Cherche un bout de courroie

J'ai pété une courroie, celle qui servait de ceinture à mon bermuda. La rupture a eu lieu en pleine rue, alors que j'avais à chaque bras un sac rempli de douze boîtes de raviolis. A cause de la promotion. Plus j'avançais et plus le bermuda descendait, jusqu'à arriver sur mes tongs. J'essayais de rallier l'appartement, en prenant mon courage à deux mains, en plus des sacs. J'ai terminé les 300 derniers mètres en une heure vingt. Des gens serviables m'encourageaient : "Vous voulez que je vous la tienne". "Non, non, j'ai un slip". Mais je n'ai pas à vous raconter, je cherche une petite courroie. Pour mon bermuda. Merci.

04/08/2006

Cherche deux petits parapluies

J'ai passé toutes mes vacances avec des tongs. Le tong, c'est le string des pieds. Au début, ça fait un peu sado-maso à la japonaise.

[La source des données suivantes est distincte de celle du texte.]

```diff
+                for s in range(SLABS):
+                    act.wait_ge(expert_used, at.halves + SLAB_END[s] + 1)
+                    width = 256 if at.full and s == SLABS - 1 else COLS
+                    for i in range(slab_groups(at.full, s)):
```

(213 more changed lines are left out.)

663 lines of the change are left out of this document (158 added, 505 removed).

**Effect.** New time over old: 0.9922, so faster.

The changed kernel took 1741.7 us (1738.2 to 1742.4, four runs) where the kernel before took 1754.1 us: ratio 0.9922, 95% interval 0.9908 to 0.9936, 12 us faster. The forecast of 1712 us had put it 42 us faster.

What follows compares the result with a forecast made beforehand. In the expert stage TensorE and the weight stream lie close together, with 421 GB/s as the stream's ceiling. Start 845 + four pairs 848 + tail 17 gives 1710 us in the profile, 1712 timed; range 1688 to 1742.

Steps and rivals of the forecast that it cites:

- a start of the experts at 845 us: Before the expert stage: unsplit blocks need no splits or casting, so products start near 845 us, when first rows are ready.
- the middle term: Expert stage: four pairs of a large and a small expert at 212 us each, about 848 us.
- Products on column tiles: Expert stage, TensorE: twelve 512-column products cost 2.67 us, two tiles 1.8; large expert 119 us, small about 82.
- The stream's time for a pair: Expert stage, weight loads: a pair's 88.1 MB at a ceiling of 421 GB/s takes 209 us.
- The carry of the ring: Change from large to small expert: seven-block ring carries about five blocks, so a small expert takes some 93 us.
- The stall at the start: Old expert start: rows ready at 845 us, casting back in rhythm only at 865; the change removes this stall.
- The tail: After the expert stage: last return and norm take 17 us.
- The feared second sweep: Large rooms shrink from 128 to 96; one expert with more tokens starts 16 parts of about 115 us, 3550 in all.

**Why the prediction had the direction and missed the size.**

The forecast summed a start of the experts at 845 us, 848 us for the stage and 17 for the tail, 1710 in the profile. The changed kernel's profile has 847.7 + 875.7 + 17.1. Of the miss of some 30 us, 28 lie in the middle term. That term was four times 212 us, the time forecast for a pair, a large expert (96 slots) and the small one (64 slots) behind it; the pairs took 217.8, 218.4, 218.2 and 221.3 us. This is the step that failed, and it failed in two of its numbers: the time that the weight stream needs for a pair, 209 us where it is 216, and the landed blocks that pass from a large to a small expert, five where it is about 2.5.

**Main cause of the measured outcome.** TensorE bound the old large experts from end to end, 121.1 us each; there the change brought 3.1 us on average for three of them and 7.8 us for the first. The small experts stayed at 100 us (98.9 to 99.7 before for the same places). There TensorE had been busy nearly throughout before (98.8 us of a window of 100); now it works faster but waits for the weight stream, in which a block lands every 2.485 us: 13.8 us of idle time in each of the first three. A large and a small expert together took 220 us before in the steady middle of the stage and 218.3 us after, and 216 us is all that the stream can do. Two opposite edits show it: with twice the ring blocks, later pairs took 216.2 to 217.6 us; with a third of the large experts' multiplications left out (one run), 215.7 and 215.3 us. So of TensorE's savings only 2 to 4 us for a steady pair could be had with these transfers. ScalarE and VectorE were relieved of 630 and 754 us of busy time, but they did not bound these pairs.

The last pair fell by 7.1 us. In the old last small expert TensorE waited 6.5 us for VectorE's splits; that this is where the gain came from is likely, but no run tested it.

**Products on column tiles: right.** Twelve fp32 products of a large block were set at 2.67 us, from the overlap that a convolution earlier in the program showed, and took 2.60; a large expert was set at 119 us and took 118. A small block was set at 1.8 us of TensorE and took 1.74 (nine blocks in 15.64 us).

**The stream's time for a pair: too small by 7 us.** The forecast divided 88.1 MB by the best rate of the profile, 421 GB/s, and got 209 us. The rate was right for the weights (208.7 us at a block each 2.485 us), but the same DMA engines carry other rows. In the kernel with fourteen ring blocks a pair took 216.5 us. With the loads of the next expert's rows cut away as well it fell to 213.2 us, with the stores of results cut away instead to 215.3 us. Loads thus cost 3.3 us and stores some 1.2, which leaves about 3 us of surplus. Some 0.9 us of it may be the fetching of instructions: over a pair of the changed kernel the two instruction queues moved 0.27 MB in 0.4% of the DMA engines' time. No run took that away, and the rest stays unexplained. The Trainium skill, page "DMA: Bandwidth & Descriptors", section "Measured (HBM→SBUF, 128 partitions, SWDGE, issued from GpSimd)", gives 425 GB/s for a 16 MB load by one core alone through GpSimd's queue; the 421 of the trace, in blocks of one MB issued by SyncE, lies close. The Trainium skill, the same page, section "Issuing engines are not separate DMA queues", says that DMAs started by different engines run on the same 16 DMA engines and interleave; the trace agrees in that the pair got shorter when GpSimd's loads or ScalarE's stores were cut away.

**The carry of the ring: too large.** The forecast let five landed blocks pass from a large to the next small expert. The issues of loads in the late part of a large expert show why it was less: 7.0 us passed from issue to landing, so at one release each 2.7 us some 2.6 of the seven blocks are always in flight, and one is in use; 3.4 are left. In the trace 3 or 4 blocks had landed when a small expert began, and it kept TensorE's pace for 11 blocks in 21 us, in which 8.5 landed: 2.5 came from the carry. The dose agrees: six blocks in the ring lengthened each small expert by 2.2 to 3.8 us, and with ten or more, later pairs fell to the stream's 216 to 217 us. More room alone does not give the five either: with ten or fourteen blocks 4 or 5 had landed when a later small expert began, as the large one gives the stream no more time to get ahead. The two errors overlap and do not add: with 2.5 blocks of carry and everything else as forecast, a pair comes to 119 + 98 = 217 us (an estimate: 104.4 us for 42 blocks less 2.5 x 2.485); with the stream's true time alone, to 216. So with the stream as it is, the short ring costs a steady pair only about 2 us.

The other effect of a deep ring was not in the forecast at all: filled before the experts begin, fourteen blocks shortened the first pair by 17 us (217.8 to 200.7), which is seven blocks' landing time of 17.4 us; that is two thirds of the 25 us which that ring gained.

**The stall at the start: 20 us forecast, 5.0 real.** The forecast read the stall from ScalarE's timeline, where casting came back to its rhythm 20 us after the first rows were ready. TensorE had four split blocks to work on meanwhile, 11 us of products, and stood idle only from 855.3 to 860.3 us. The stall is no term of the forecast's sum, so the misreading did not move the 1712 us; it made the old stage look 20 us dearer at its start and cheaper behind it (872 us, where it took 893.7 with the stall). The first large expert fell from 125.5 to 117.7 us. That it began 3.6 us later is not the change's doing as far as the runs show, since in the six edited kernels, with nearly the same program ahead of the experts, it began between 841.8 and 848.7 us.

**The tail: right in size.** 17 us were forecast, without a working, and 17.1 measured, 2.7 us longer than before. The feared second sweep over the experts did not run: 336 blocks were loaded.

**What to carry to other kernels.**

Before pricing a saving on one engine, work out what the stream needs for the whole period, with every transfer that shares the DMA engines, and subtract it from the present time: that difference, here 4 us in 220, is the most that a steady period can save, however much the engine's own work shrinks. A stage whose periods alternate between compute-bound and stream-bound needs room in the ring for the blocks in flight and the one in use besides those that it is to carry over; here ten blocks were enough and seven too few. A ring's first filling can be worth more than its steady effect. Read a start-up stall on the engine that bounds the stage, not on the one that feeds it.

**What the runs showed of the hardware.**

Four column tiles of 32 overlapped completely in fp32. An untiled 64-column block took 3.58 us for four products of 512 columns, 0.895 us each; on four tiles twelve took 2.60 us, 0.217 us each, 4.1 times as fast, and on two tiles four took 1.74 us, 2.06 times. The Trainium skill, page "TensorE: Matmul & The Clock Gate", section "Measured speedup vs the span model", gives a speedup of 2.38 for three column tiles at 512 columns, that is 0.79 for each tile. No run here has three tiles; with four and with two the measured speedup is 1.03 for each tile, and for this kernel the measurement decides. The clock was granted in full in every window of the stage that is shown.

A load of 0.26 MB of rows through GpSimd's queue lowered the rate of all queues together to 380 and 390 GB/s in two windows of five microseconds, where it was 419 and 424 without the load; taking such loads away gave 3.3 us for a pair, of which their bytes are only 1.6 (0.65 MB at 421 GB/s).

Poupouce s'écarte de la meute. Poupouce, c'est comme ça que j'appelle mon gros orteil. J'ai beau lui chanter "Viens, Poupouce, viens Poupouce, viens" il s'écarte, à cause du string. Aujourd'hui j'ai repris le boulot. En tongs. Plus moyen de faire rentrer mes cinq petites saucisses dans le soulier. Poupouce reste dehors. J'ai des pieds de palmipède. Je ne veux pas attraper la grippe aviaire et, comme il pleut, je cherche deux petits parapluies pour tongs.